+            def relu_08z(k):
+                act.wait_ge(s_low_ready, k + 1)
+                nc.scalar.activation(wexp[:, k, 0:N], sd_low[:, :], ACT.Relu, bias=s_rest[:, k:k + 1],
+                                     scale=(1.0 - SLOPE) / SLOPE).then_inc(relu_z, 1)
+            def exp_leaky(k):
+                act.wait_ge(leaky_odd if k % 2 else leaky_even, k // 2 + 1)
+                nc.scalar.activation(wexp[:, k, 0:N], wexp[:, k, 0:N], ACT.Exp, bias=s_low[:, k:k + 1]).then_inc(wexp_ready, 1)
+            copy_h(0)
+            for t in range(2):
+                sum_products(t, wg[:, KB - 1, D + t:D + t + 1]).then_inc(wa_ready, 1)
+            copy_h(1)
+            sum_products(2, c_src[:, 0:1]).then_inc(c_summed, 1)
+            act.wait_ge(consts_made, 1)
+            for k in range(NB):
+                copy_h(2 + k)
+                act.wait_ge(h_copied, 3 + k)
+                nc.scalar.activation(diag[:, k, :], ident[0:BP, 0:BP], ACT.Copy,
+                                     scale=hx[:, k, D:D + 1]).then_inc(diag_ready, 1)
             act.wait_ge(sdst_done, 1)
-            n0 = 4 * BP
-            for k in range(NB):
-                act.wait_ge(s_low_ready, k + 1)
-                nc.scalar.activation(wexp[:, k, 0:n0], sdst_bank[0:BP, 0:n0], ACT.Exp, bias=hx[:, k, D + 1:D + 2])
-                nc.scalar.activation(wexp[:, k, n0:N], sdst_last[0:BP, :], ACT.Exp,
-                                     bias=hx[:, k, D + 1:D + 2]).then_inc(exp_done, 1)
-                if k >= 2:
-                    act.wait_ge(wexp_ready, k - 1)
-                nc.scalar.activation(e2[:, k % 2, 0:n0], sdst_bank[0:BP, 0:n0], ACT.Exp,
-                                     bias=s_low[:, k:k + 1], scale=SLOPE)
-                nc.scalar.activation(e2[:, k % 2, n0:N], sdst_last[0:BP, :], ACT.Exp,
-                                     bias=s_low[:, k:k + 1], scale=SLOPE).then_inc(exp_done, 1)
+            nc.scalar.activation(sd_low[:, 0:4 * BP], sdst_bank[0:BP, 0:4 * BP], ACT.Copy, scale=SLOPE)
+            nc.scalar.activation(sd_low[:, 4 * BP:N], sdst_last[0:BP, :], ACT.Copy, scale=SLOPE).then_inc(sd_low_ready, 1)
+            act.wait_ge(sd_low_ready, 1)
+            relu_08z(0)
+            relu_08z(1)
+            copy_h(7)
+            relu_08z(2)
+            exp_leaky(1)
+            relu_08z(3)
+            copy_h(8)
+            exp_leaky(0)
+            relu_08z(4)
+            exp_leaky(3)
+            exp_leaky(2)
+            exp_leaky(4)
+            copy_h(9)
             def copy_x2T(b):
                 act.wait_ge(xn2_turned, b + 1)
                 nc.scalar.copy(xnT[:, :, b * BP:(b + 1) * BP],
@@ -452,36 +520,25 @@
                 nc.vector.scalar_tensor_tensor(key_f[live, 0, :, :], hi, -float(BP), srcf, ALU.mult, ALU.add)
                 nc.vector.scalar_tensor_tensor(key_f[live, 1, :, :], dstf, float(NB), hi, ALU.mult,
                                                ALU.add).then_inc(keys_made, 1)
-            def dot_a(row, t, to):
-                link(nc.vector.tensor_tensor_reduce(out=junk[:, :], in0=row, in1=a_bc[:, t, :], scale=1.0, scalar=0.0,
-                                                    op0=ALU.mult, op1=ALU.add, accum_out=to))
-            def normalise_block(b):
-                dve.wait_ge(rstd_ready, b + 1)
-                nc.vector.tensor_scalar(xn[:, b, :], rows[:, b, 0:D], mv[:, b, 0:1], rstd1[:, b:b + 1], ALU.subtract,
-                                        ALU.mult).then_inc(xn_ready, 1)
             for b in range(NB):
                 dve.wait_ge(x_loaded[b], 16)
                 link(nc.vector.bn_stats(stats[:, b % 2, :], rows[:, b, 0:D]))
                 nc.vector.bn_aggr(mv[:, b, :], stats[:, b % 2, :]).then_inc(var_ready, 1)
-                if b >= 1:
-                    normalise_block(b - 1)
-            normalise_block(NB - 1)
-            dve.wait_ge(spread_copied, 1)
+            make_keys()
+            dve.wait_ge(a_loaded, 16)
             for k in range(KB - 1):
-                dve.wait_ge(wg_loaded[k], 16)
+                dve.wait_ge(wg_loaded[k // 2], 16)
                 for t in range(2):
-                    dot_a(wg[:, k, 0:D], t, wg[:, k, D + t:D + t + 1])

□ □ □

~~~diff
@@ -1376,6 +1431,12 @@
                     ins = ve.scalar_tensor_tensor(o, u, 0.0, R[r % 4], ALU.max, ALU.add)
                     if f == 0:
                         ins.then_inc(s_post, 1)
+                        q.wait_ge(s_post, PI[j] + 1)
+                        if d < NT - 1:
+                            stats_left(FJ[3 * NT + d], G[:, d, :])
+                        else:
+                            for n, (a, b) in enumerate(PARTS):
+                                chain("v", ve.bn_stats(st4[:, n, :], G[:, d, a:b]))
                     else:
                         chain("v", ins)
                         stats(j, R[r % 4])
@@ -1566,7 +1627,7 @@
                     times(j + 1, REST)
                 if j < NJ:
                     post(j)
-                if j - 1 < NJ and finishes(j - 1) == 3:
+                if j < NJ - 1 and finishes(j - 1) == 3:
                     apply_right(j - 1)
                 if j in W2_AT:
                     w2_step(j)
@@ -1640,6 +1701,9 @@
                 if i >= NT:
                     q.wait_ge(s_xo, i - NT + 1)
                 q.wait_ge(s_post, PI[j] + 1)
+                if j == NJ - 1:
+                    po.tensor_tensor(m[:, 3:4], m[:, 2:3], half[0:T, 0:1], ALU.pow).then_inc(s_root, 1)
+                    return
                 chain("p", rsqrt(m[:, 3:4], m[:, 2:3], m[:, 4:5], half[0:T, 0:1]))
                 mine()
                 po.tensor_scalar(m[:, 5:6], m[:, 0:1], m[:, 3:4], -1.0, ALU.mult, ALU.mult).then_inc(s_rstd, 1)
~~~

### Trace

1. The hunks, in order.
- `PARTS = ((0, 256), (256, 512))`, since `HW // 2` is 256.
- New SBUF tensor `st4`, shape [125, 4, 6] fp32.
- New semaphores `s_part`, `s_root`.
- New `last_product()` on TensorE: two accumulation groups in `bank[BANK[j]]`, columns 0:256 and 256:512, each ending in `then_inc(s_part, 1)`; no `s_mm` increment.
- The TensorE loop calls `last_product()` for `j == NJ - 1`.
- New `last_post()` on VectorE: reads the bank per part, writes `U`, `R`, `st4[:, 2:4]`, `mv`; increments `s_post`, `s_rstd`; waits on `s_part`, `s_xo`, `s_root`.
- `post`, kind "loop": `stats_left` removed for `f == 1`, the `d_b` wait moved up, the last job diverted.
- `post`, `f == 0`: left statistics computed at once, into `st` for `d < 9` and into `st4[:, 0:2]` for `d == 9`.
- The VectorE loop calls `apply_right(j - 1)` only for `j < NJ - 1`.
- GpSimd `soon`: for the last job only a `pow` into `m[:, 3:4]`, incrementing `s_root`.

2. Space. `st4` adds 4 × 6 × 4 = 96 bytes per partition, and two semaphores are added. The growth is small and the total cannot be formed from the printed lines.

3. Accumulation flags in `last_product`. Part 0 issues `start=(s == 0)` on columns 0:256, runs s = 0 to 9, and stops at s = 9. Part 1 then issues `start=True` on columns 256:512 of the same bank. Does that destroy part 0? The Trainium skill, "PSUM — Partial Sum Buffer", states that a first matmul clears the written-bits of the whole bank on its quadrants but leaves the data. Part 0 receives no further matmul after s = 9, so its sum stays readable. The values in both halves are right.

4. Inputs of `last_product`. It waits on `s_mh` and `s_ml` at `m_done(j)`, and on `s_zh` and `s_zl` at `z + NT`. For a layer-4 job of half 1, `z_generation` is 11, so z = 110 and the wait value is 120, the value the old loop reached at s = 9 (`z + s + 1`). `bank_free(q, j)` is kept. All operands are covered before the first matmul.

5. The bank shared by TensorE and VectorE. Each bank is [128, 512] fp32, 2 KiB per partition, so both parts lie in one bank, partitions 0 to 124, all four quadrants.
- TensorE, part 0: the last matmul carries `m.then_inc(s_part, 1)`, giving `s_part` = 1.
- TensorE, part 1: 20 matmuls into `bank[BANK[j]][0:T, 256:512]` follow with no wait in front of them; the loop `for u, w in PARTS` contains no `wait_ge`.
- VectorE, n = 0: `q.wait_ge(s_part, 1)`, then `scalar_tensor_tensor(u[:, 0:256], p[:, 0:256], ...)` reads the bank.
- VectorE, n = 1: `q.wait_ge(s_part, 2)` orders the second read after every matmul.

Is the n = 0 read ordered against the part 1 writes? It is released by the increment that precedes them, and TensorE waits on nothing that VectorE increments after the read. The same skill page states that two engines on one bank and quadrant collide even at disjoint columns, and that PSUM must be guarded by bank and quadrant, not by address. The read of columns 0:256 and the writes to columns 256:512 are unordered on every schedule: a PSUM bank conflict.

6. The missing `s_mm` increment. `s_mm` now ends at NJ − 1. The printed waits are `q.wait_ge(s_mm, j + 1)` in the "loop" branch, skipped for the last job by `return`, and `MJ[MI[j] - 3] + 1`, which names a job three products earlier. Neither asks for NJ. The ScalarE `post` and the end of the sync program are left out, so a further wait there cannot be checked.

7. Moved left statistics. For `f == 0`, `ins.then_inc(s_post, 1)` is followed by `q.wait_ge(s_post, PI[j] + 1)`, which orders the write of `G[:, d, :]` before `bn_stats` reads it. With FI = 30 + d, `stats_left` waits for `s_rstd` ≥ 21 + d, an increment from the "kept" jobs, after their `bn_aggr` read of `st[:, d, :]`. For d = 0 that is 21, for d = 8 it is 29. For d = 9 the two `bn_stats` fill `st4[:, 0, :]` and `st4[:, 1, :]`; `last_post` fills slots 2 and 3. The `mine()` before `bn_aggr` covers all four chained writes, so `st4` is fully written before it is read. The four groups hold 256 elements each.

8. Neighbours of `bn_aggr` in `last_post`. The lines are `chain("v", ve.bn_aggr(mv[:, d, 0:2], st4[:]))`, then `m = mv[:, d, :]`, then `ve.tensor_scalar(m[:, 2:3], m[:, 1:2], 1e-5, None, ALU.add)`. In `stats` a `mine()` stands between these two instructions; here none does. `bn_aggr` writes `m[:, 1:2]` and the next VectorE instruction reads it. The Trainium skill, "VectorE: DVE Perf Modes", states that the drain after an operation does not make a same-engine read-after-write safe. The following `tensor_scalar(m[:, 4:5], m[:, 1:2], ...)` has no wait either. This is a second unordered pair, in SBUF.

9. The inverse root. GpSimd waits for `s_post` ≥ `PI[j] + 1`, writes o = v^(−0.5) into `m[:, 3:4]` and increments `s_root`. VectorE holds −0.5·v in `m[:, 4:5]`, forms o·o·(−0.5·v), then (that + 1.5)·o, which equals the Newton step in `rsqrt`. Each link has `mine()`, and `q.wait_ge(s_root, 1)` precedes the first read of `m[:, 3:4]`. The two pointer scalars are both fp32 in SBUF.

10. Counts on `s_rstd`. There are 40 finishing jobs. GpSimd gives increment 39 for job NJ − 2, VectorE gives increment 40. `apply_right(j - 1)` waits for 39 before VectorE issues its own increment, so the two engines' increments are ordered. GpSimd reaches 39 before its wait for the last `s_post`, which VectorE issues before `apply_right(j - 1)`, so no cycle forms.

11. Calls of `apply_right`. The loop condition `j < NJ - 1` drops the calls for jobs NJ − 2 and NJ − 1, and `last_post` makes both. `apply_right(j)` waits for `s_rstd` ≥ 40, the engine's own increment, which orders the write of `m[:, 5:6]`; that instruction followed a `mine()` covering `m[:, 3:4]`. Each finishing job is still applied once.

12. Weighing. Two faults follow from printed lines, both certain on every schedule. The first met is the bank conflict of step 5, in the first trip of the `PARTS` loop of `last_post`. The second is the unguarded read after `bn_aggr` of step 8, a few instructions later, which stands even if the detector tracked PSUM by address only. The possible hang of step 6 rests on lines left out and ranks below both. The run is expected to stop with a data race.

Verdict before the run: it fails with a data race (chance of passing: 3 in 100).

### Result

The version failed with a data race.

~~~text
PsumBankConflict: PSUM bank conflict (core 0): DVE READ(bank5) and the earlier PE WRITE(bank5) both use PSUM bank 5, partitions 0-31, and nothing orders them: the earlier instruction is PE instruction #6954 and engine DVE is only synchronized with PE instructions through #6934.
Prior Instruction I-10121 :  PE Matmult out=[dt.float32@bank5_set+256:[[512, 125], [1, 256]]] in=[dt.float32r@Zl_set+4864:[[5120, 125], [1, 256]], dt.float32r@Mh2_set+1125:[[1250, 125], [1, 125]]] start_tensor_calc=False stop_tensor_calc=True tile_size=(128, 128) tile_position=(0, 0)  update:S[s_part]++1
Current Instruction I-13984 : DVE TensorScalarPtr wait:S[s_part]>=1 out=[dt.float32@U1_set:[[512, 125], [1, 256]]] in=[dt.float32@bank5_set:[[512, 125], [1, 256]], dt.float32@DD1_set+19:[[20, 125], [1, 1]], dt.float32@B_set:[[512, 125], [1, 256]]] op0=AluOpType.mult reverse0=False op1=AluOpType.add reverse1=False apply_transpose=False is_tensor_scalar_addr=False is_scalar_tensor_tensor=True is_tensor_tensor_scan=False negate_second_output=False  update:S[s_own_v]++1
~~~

□ □ □

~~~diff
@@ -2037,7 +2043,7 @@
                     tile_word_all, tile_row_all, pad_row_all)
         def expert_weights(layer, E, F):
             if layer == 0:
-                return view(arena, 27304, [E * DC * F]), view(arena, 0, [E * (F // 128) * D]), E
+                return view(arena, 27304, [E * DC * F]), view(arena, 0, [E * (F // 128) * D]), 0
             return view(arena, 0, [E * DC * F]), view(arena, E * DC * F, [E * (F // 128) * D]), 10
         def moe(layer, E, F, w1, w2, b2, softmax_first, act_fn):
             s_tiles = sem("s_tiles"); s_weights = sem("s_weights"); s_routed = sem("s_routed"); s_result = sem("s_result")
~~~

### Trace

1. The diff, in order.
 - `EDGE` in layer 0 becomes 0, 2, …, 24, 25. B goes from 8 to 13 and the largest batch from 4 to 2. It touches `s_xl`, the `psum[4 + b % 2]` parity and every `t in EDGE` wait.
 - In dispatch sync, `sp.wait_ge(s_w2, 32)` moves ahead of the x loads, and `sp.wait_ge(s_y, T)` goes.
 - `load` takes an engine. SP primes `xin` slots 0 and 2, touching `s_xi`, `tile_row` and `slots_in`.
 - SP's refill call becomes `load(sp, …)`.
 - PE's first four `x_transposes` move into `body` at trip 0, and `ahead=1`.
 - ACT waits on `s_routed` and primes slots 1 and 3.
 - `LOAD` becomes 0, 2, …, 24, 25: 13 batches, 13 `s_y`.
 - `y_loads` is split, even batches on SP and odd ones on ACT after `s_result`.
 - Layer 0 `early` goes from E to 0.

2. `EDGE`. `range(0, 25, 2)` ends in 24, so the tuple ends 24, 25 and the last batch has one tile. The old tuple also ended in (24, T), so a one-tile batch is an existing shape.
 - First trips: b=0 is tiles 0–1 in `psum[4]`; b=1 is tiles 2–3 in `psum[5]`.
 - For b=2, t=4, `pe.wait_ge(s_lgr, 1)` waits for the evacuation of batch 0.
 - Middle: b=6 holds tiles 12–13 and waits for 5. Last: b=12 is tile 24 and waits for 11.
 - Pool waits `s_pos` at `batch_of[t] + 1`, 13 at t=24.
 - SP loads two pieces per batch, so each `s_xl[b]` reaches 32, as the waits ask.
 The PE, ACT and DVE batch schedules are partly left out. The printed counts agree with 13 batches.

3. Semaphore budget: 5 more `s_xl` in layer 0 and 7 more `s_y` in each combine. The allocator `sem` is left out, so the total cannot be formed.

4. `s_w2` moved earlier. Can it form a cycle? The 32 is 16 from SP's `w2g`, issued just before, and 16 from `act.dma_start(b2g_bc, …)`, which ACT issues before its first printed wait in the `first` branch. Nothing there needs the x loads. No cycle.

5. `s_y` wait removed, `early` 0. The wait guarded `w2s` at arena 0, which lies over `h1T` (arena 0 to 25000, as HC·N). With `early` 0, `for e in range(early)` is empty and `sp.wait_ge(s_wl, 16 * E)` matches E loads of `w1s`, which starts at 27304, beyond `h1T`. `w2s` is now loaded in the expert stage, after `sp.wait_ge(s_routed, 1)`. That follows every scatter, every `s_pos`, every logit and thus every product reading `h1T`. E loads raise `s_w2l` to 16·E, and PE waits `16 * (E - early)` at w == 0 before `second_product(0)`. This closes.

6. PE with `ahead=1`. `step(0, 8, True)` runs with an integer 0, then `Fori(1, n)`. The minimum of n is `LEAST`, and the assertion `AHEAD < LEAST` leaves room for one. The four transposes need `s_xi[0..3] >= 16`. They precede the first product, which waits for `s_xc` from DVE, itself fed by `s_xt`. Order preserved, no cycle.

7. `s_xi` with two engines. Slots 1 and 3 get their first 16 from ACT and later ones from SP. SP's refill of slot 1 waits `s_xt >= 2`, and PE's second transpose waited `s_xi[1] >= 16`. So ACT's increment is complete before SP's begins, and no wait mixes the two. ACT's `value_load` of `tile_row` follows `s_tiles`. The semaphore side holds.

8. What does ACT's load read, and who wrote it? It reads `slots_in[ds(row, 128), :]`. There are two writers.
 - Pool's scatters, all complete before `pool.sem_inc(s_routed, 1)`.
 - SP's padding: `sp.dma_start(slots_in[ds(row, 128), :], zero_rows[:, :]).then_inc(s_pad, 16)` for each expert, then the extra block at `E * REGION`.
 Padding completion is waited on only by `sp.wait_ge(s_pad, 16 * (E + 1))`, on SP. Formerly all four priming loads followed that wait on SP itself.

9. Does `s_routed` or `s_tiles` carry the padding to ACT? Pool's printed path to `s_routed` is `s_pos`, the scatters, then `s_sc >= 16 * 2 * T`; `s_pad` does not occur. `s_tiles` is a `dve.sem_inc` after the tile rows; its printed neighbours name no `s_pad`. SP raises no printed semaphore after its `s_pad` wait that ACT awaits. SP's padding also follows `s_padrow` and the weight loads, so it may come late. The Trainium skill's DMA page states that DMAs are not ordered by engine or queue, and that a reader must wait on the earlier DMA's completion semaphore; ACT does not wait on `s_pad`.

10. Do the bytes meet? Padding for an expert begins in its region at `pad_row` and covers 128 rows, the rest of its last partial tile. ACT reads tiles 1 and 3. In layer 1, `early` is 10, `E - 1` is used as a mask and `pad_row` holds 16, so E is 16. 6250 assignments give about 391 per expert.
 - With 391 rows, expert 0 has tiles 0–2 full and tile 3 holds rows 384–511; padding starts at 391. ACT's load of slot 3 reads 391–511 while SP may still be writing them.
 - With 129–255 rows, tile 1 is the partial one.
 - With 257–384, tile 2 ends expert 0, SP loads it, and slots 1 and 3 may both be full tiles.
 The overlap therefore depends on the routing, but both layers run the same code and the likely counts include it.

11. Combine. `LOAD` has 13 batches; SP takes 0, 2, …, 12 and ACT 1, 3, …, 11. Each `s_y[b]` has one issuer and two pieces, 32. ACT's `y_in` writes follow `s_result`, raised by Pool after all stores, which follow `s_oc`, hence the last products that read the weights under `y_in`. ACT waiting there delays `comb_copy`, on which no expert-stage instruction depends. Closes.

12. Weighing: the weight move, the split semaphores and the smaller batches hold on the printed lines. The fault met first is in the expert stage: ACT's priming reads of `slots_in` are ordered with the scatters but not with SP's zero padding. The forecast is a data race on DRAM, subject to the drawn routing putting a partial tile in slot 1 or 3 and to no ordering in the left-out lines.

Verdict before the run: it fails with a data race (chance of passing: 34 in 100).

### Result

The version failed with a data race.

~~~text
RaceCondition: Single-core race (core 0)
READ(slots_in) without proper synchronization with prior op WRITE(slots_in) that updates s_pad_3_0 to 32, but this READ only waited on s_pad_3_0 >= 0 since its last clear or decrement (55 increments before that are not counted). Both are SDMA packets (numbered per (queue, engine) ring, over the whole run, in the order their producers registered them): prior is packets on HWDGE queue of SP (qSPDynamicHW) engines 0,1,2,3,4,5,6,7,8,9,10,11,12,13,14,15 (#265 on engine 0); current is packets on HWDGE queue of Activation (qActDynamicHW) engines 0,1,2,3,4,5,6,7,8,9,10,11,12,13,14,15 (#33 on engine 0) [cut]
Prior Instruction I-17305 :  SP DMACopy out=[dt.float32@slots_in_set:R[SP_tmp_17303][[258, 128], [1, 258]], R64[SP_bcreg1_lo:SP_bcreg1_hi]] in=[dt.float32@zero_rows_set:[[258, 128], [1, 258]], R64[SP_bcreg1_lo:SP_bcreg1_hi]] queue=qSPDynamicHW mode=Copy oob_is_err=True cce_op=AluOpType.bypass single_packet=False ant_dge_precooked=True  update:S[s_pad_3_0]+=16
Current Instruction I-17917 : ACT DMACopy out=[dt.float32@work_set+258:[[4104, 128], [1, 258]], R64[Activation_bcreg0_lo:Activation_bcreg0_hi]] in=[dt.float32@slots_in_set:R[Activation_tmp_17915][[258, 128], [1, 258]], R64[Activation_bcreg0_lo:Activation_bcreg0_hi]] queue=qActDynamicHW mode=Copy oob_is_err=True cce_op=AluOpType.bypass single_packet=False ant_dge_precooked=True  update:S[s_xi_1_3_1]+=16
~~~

□ □ □

- **WHAT IS BEING ASKED**
Please return only the lines above, starting at the line that has "- First trips: b=0" and ending at the line that has "0. The wait", keeping both and leaving each one unchanged.

- **RESULT FOR THIS EXERCISE**
 - First trips: b=0 is tiles 0–1 in `psum[4]`; b=1 is tiles 2–3 in `psum[5]`.
 - For b=2, t=4, `pe.wait_ge(s_lgr, 1)` waits for the evacuation of batch 0.
 - Middle: b=6 holds tiles 12–13 and waits for 5. Last: b=12 is tile 24 and waits for 11.
 - Pool waits `s_pos` at `batch_of[t] + 1`, 13 at t=24.
 - SP loads two pieces per batch, so each `s_xl[b]` reaches 32, as the waits ask.
 The PE, ACT and DVE batch schedules are partly left out. The printed counts agree with 13 batches.

3. Semaphore budget: 5 more `s_xl` in layer 0 and 7 more `s_y` in each combine. The allocator `sem` is left out, so the total cannot be formed.

4. `s_w2` moved earlier. Can it form a cycle? The 32 is 16 from SP's `w2g`, issued just before, and 16 from `act.dma_start(b2g_bc, …)`, which ACT issues before its first printed wait in the `first` branch. Nothing there needs the x loads. No cycle.

5. `s_y` wait removed, `early` 0. The wait guarded `w2s` at arena 0, which lies over `h1T` (arena 0 to 25000, as HC·N). With `early` 0, `for e in range(early)` is empty and `sp.wait_ge(s_wl, 16 * E)` matches E loads of `w1s`, which starts at 27304, beyond `h1T`. `w2s` is now loaded in the expert stage, after `sp.wait_ge(s_routed, 1)`. That follows every scatter, every `s_pos`, every logit and thus every product reading `h1T`. E loads raise `s_w2l` to 16·E, and PE waits `16 * (E - early)` at w == 0 before `second_product(0)`. This closes.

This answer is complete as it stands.